Dagen was well into his sixth hour of sleep when something small and warm poked his exposed arm. In a stupor he shuffled away from the intrusion, his tired body encouraging his mind to return to its rightful place beneath the evening tides.
"Mister Dagen?"
His arm received another poke. Still not awake, Dagen rolled away from the discomfort. That might have gained him a few more minutes of precious sleep, had he not rolled off the edge of his bed. Kenzine reflexes, sharp as they were, were insufficient to keep him from hitting the floor with a mighty whump. The impact did what gentle pokes had not, and he was instantly awake. "What?" he asked, too loudly. He reached for his glasses and pulled them over his ears as he faced the person who'd awakened him.
Not just a person, he realized, Victus! Lowering his voice to a hushed whisper more appropriate for the hour, he asked, "What's wrong, Victus?" He was a father now, he reminded himself. This small bump was part of the journey.

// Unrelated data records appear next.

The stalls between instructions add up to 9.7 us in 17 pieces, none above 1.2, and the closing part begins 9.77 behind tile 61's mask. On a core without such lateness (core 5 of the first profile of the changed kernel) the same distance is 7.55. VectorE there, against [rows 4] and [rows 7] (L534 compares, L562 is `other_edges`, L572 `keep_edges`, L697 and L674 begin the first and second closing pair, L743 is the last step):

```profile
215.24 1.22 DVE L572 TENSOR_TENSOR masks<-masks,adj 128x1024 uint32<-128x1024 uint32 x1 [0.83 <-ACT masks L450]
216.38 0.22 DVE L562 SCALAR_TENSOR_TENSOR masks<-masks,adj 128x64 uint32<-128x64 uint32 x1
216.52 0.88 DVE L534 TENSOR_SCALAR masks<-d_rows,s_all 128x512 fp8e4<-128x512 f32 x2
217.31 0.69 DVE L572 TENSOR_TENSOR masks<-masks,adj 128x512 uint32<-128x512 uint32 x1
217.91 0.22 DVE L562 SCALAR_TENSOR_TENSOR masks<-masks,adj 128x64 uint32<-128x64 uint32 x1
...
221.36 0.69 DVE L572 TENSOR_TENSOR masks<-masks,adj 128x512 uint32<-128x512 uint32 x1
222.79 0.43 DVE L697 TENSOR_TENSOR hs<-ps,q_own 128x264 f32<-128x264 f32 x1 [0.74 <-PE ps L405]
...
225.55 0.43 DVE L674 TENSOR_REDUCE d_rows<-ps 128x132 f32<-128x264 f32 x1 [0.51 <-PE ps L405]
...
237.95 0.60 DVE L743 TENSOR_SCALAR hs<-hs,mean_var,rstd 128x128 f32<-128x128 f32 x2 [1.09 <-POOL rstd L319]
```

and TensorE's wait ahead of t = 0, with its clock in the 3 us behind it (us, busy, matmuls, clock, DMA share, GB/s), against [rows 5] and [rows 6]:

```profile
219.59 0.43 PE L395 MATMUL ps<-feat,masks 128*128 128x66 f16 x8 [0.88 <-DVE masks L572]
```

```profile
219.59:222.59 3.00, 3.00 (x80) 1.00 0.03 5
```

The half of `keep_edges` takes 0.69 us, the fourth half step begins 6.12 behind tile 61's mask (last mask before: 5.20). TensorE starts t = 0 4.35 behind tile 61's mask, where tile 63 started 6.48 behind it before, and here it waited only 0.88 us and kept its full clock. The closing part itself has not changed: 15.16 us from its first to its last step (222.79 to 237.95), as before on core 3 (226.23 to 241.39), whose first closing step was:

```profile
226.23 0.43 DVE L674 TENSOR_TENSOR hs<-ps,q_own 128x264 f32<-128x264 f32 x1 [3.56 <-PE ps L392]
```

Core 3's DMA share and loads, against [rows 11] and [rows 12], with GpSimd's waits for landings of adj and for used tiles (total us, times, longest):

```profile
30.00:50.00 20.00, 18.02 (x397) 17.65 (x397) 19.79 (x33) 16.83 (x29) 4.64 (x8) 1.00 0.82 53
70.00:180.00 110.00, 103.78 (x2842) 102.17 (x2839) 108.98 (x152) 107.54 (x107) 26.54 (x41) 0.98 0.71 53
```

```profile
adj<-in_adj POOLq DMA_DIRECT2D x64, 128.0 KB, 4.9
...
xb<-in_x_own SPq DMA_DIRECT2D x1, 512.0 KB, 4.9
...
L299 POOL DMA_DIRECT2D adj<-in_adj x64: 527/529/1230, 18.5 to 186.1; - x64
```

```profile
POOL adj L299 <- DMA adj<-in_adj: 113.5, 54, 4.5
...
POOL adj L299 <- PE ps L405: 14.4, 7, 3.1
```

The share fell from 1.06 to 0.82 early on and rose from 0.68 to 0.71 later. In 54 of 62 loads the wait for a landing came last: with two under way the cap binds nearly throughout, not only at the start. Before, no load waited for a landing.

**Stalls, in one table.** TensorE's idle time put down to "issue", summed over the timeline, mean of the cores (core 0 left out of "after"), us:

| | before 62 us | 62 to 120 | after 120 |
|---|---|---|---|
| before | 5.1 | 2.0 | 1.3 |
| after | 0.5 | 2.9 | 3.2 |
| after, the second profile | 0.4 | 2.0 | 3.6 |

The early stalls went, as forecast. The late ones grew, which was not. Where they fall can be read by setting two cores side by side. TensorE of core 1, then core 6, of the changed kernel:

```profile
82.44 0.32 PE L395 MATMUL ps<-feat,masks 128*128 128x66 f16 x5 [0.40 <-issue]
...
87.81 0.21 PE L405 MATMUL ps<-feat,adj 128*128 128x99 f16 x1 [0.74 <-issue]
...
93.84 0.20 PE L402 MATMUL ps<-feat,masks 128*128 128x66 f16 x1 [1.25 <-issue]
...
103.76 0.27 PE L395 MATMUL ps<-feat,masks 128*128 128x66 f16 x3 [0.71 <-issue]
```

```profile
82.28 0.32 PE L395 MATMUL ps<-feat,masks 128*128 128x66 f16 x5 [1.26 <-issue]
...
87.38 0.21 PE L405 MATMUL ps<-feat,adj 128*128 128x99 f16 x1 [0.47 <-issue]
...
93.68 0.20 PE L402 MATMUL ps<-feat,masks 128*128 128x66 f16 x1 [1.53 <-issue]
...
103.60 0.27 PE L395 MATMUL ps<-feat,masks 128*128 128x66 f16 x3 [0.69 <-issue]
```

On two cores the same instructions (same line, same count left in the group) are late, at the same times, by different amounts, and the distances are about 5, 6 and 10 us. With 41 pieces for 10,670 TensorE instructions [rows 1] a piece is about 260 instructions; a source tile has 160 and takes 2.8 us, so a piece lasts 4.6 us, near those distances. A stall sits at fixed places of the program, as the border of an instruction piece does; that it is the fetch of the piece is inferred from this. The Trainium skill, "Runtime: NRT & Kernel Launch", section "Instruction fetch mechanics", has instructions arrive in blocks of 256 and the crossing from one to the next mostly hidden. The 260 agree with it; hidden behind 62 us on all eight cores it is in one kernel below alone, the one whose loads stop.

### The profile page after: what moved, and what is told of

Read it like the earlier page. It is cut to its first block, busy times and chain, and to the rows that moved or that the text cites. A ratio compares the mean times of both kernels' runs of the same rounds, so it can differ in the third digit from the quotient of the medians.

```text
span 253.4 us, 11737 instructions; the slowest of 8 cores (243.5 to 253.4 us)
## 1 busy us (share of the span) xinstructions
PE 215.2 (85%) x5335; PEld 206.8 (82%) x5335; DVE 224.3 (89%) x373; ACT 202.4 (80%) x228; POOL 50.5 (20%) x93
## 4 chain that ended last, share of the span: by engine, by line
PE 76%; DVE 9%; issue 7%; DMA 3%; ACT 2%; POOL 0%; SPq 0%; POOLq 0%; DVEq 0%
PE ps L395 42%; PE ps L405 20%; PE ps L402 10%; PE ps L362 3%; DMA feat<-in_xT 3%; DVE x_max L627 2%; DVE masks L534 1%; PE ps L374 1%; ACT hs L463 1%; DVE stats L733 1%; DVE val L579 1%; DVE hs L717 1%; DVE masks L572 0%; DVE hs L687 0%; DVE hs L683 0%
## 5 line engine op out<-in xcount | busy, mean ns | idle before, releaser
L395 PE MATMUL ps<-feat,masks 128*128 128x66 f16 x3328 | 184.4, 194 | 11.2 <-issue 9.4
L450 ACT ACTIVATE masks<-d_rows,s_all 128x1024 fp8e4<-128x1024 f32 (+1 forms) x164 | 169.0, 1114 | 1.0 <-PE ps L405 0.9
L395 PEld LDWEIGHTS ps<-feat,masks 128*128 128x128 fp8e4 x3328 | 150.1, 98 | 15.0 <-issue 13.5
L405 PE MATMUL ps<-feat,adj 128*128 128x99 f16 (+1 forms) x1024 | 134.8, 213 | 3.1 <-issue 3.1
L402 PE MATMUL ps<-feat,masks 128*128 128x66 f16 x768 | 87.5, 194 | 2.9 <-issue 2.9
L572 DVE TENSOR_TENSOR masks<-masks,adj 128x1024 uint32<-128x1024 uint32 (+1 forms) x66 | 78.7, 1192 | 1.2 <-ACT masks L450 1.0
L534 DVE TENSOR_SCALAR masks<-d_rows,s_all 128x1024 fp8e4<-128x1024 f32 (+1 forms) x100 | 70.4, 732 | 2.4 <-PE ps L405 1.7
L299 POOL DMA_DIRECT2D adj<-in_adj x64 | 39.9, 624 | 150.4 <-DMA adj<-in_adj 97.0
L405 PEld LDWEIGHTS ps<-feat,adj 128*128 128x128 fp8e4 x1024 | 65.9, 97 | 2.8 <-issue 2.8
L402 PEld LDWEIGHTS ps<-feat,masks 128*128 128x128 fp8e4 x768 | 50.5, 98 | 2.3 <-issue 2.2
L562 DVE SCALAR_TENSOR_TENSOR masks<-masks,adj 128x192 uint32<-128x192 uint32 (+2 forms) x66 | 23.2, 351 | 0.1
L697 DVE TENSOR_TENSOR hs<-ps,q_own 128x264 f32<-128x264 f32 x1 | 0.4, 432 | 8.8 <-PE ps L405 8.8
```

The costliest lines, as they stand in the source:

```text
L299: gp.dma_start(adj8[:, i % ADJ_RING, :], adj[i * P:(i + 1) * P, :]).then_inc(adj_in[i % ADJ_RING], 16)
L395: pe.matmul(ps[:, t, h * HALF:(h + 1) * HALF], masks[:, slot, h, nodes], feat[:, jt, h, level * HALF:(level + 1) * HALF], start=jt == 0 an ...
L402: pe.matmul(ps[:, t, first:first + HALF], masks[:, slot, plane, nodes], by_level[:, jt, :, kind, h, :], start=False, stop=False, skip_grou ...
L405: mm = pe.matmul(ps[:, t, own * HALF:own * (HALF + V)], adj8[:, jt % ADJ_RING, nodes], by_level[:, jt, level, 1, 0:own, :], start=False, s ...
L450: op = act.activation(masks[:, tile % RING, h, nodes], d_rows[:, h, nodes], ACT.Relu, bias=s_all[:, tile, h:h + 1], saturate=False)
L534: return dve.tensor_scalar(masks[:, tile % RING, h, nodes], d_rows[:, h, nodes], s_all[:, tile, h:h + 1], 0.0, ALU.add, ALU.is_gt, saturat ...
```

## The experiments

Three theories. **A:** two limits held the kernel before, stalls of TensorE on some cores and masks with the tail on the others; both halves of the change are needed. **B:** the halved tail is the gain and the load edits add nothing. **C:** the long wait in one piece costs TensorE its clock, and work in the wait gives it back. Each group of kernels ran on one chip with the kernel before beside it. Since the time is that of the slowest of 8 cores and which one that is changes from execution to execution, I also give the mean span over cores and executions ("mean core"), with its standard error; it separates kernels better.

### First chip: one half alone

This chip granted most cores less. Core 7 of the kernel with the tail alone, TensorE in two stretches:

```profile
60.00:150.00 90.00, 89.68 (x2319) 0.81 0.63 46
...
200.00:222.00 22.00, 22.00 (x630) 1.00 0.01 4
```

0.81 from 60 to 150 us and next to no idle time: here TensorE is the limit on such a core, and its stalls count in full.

"I'm awake," Victus announced.
"I see that," Dagen agreed, his usual good cheer making efforts to reassert itself upon seeing the excited look on the young hybrid's face. "And...why are you awake?" he asked, meaningfully. "It's still very dark outside."
"It's my first day of school," Victus said, earnestly. "I don't want to be late for my first day of school!" His expression became worried. "What if they talk about dinosaurs and I'm not there?"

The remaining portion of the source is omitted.